Records shown:
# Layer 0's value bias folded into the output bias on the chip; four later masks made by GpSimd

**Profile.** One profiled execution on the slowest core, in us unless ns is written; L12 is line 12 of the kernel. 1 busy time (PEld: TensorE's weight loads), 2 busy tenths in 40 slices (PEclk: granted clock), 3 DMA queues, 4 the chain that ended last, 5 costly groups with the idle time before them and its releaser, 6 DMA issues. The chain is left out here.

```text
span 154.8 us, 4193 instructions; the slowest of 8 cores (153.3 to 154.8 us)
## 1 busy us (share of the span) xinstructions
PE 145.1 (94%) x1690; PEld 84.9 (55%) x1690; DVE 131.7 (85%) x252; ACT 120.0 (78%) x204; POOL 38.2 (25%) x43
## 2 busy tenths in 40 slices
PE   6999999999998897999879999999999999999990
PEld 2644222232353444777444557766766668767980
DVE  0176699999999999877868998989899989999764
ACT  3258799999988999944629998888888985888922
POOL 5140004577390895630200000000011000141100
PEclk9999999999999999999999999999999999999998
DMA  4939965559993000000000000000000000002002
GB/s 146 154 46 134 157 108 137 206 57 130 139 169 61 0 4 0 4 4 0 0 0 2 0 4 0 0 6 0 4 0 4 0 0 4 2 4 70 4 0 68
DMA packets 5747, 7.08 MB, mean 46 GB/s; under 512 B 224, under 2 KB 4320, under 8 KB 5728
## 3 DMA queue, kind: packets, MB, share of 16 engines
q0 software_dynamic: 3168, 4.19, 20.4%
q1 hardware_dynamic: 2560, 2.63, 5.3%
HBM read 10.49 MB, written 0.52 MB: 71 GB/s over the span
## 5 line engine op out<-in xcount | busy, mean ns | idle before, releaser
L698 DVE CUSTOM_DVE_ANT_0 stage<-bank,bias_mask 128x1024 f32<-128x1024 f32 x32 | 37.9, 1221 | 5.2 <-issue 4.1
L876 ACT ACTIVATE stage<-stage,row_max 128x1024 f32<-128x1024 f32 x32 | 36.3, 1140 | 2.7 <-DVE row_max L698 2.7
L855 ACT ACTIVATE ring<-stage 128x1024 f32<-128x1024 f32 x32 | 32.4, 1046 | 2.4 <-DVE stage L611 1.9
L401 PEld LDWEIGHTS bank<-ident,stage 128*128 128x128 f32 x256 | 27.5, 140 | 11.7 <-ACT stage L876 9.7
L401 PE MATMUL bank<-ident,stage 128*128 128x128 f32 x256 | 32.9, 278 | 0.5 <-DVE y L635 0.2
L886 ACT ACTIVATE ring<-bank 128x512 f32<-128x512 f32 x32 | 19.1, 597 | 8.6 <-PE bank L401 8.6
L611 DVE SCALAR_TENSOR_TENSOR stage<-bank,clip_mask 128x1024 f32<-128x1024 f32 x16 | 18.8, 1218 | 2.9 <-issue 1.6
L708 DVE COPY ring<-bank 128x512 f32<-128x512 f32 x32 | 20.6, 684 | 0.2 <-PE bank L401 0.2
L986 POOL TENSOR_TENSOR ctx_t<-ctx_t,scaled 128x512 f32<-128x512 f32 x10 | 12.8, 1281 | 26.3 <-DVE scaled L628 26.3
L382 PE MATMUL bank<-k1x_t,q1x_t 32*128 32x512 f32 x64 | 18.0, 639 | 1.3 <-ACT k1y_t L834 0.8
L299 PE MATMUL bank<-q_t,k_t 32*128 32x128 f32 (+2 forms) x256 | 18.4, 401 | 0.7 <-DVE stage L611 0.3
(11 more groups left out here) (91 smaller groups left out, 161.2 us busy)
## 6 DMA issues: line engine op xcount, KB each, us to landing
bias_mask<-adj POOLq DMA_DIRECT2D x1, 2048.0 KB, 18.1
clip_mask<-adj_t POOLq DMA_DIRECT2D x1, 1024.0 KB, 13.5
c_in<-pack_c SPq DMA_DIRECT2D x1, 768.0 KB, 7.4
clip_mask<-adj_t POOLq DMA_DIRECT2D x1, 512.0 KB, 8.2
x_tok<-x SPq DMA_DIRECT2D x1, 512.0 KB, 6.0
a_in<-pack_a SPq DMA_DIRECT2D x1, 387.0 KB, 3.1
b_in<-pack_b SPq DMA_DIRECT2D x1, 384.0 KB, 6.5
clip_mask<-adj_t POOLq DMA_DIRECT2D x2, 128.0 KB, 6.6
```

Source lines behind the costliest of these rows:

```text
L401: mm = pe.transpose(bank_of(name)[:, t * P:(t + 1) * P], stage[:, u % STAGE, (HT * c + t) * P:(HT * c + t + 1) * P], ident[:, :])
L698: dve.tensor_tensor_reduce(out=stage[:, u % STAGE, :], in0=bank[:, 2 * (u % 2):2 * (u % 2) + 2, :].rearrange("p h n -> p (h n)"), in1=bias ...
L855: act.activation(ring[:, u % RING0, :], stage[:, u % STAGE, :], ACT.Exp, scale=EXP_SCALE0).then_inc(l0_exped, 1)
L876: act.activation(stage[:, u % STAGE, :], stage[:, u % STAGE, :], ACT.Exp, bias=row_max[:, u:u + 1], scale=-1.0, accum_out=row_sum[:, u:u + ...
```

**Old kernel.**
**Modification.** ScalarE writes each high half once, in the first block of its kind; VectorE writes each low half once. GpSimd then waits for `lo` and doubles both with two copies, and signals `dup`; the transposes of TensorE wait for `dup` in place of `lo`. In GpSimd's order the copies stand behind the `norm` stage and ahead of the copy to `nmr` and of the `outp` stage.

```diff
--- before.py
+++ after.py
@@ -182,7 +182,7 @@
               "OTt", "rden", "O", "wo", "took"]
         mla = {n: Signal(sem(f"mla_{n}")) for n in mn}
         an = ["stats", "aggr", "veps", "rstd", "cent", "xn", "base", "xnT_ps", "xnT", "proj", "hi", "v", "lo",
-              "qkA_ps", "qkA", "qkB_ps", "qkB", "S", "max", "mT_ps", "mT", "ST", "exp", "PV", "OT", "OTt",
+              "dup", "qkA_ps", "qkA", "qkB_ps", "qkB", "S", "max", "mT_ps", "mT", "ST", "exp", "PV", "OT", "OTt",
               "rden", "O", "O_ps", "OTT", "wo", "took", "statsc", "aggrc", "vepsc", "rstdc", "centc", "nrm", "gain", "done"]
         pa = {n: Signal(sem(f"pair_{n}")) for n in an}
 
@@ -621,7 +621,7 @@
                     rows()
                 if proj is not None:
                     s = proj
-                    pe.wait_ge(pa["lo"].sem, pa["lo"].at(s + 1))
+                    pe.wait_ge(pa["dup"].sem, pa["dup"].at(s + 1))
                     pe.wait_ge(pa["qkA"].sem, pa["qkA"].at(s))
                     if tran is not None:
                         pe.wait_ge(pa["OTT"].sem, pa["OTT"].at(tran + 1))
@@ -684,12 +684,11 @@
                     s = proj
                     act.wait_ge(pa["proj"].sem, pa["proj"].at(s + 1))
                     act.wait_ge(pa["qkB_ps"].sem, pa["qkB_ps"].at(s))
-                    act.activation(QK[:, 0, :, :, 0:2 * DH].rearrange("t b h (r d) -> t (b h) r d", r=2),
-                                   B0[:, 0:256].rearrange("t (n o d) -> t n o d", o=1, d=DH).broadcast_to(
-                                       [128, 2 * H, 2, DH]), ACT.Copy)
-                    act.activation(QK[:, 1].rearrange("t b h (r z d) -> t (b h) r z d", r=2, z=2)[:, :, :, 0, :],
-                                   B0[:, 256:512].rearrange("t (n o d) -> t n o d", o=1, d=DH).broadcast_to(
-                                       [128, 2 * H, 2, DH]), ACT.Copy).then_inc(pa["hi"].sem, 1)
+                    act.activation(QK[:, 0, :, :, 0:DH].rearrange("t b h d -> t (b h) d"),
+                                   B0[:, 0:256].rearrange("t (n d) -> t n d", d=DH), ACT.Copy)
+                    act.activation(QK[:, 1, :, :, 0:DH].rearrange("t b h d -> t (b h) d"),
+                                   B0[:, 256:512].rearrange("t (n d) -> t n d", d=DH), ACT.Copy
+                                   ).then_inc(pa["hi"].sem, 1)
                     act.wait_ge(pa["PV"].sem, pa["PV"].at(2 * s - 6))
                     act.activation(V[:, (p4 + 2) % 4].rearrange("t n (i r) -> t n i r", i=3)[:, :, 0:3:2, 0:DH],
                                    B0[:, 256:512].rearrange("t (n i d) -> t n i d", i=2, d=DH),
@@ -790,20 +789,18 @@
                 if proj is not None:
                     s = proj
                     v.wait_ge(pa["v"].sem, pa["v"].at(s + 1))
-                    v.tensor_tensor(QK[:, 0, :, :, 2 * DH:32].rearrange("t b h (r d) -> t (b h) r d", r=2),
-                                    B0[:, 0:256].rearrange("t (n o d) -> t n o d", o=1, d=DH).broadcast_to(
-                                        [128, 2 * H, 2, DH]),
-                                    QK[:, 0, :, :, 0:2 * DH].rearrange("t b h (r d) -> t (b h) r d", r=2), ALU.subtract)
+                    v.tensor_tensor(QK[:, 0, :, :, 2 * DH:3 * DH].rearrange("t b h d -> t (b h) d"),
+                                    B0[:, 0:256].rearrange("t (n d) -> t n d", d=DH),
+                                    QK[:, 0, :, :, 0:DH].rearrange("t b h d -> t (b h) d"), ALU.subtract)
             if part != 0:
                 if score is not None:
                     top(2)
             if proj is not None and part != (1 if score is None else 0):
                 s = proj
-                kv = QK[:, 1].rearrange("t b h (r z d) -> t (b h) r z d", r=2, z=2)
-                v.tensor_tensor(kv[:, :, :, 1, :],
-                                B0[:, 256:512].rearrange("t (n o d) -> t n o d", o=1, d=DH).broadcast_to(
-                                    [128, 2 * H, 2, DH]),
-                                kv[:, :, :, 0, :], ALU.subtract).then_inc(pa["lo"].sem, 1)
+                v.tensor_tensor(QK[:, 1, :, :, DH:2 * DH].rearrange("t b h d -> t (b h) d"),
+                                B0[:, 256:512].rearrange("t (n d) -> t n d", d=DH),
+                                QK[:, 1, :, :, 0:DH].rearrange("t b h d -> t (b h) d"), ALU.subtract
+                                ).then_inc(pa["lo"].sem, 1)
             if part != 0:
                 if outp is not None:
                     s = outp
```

==

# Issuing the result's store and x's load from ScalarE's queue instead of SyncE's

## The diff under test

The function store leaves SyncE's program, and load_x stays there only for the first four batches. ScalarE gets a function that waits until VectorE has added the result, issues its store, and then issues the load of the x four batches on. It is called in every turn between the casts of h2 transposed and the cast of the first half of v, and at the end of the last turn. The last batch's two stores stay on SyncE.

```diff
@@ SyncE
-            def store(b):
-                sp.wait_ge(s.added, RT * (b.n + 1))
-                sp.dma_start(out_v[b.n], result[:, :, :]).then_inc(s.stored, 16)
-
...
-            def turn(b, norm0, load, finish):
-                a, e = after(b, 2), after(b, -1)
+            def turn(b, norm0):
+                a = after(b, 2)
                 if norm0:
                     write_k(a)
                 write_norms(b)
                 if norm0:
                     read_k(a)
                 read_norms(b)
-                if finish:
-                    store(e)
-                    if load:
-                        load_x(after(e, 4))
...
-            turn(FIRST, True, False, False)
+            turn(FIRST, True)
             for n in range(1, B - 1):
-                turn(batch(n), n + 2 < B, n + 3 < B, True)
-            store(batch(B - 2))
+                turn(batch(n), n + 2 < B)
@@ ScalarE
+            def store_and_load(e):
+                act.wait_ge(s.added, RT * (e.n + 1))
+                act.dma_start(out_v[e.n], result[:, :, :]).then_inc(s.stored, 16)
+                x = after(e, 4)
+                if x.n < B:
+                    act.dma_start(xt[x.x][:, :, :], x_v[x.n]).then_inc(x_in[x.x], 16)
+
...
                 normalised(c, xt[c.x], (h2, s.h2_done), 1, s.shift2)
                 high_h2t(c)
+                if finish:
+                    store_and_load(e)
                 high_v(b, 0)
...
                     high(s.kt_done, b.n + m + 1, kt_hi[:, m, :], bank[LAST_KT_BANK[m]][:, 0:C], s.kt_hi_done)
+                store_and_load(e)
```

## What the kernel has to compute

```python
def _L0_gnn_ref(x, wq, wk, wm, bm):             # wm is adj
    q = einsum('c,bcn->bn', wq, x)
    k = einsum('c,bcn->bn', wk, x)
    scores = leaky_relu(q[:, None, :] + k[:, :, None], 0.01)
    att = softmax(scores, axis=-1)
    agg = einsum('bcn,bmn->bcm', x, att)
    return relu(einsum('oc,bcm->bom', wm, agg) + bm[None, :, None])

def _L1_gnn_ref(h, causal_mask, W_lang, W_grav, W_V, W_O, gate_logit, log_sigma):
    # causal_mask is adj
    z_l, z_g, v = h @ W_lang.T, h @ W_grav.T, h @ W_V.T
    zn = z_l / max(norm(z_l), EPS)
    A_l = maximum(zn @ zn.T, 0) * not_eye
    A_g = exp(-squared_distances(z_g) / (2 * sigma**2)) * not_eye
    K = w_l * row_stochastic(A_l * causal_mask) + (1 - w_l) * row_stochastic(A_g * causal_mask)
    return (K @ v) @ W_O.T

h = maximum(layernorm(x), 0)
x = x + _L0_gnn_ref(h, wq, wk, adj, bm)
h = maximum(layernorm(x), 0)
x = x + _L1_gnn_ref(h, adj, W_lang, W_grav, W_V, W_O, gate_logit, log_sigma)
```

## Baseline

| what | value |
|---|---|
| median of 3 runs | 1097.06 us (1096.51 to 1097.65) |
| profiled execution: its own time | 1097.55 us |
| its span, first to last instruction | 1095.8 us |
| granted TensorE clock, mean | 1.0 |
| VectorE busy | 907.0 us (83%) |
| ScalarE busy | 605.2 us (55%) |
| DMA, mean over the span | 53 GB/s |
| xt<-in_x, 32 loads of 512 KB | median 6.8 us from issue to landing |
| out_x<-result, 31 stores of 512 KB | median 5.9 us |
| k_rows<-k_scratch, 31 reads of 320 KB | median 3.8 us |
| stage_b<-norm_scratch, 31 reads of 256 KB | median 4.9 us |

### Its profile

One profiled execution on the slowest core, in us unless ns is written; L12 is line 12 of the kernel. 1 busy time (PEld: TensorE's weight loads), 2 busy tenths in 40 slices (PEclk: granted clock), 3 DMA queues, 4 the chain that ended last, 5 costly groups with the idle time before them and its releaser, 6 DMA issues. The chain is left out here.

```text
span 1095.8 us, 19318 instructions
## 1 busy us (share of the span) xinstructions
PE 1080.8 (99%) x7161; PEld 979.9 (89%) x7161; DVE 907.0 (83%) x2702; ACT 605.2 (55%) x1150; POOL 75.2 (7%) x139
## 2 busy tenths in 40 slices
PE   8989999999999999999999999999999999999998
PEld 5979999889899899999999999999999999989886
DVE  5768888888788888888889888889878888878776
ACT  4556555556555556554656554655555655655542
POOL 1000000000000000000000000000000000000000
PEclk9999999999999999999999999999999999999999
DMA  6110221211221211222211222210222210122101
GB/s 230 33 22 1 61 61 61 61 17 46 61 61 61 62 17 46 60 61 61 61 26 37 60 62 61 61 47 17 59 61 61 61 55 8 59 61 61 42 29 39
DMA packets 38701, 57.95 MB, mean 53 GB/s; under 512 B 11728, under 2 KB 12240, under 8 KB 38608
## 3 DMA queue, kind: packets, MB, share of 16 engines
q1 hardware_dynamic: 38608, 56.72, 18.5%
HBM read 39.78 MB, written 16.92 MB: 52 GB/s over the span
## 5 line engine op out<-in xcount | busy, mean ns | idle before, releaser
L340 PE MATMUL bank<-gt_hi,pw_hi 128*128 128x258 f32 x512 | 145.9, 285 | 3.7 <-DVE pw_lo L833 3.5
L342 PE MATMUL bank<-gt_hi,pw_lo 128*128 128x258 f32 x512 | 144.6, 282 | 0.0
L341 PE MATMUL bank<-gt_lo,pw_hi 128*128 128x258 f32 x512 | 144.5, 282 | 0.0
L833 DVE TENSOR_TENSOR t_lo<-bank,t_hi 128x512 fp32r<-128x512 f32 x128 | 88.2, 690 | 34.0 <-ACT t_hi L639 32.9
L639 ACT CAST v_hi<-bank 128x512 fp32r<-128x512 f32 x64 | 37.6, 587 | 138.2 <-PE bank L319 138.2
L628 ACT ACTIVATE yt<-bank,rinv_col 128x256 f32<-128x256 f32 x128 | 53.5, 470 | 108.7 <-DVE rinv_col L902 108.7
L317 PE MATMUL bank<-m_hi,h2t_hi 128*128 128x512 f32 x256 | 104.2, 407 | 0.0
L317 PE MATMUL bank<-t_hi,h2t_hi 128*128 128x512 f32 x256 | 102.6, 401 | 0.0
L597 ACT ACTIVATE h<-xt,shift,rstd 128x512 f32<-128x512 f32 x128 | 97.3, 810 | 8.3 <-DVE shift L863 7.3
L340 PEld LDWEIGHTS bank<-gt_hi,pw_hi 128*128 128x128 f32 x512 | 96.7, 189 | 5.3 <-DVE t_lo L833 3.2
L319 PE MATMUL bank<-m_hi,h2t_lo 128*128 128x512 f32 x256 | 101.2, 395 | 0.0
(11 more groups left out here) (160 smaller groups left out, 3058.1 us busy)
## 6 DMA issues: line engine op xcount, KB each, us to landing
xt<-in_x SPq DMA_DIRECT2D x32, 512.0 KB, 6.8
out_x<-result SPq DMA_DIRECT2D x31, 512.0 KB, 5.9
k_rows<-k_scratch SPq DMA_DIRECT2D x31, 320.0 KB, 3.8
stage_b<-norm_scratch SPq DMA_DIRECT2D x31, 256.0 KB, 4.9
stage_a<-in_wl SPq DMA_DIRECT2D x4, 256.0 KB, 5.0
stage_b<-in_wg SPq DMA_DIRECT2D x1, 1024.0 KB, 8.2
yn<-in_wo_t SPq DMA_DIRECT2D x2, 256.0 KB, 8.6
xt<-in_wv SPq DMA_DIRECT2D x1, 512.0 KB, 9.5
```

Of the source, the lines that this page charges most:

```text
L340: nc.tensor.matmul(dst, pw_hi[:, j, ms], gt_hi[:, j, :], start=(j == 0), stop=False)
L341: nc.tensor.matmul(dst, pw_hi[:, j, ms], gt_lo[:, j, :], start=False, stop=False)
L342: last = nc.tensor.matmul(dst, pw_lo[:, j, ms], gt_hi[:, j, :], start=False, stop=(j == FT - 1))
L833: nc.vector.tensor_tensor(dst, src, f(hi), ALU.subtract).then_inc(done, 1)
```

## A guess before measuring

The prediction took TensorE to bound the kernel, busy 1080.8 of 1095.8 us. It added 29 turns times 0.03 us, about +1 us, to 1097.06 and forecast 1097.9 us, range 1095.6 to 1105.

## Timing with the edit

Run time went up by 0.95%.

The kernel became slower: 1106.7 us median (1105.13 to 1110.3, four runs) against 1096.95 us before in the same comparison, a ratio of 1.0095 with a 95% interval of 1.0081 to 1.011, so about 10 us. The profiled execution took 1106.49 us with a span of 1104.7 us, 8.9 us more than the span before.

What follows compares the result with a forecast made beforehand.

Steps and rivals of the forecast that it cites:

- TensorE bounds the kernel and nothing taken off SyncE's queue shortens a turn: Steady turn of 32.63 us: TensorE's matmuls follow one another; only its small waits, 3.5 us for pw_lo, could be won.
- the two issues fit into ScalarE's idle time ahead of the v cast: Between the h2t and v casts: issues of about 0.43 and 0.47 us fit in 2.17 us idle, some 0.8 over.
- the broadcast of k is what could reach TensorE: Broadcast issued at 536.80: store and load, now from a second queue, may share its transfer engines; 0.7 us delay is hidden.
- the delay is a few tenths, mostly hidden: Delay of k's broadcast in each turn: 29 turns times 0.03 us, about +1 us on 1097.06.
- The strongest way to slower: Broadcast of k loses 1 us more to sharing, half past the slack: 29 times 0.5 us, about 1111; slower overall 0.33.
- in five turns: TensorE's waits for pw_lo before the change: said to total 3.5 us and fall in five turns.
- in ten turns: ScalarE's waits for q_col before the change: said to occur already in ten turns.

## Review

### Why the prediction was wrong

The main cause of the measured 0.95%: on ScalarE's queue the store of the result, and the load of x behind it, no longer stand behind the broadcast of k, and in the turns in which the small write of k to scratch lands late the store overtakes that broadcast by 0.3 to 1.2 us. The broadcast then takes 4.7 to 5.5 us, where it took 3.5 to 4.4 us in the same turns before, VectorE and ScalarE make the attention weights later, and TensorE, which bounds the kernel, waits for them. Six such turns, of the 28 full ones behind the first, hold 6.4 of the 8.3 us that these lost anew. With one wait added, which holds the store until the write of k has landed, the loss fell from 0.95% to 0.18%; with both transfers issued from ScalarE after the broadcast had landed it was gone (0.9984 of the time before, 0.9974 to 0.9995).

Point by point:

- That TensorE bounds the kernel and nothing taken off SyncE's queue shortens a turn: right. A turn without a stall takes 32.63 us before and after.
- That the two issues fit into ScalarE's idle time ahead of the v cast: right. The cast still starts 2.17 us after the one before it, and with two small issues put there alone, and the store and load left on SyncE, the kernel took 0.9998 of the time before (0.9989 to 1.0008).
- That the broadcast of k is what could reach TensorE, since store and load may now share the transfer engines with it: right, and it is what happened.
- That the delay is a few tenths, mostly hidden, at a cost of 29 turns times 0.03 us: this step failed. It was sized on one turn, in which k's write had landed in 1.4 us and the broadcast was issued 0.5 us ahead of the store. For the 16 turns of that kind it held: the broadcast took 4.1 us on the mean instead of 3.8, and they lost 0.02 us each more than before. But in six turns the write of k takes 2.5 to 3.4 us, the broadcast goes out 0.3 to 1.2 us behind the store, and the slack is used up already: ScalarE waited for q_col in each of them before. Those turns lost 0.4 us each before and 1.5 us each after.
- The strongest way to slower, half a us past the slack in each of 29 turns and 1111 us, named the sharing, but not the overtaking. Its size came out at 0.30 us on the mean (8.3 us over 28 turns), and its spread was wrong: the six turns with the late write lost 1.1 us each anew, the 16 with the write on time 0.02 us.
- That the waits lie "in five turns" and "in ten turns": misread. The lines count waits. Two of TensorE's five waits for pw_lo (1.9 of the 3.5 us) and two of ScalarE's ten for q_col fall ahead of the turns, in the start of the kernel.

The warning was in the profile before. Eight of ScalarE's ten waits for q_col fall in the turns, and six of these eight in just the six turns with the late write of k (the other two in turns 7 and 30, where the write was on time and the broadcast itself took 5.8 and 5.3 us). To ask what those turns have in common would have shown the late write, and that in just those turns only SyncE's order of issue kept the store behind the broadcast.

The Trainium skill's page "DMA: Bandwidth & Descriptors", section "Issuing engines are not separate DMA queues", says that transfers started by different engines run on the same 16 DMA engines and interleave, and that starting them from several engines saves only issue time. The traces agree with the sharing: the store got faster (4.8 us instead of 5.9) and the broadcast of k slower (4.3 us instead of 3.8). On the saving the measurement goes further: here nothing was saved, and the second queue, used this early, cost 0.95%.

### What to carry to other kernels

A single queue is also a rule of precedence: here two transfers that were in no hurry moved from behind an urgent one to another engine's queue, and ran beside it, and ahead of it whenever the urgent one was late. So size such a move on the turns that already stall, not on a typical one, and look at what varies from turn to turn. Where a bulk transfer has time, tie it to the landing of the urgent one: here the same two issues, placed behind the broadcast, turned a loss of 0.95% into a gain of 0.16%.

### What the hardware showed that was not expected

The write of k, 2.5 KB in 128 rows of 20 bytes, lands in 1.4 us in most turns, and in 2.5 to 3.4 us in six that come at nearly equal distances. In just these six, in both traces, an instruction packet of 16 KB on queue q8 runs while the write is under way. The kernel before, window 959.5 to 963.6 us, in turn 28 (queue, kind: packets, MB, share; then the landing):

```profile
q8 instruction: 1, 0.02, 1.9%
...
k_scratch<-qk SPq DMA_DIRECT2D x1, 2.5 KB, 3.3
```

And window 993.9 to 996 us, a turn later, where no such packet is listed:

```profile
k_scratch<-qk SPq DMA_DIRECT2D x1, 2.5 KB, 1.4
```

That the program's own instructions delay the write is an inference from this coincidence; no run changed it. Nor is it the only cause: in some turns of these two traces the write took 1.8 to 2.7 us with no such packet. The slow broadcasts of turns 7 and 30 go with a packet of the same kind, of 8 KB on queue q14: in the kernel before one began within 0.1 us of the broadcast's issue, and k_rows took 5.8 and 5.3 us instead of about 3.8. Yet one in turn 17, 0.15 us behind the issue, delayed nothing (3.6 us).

What is being asked: What you return must be the lines above that run from the line with "- the two issues" to the line with "- in five turns: TensorE's", inclusive, each copied exactly.

Answer section:
- the two issues fit into ScalarE's idle time ahead of the v cast: Between the h2t and v casts: issues of about 0.43 and 0.47 us fit in 2.17 us idle, some 0.8 over.
- the broadcast of k is what could reach TensorE: Broadcast issued at 536.80: store and load, now from a second queue, may share its transfer engines; 0.7 us delay is hidden.
- the delay is a few tenths, mostly hidden: Delay of k's broadcast in each turn: 29 turns times 0.03 us, about +1 us on 1097.06.
- The strongest way to slower: Broadcast of k loses 1 us more to sharing, half past the slack: 29 times 0.5 us, about 1111; slower overall 0.33.
- in five turns: TensorE's waits for pw_lo before the change: said to total 3.5 us and fall in five turns.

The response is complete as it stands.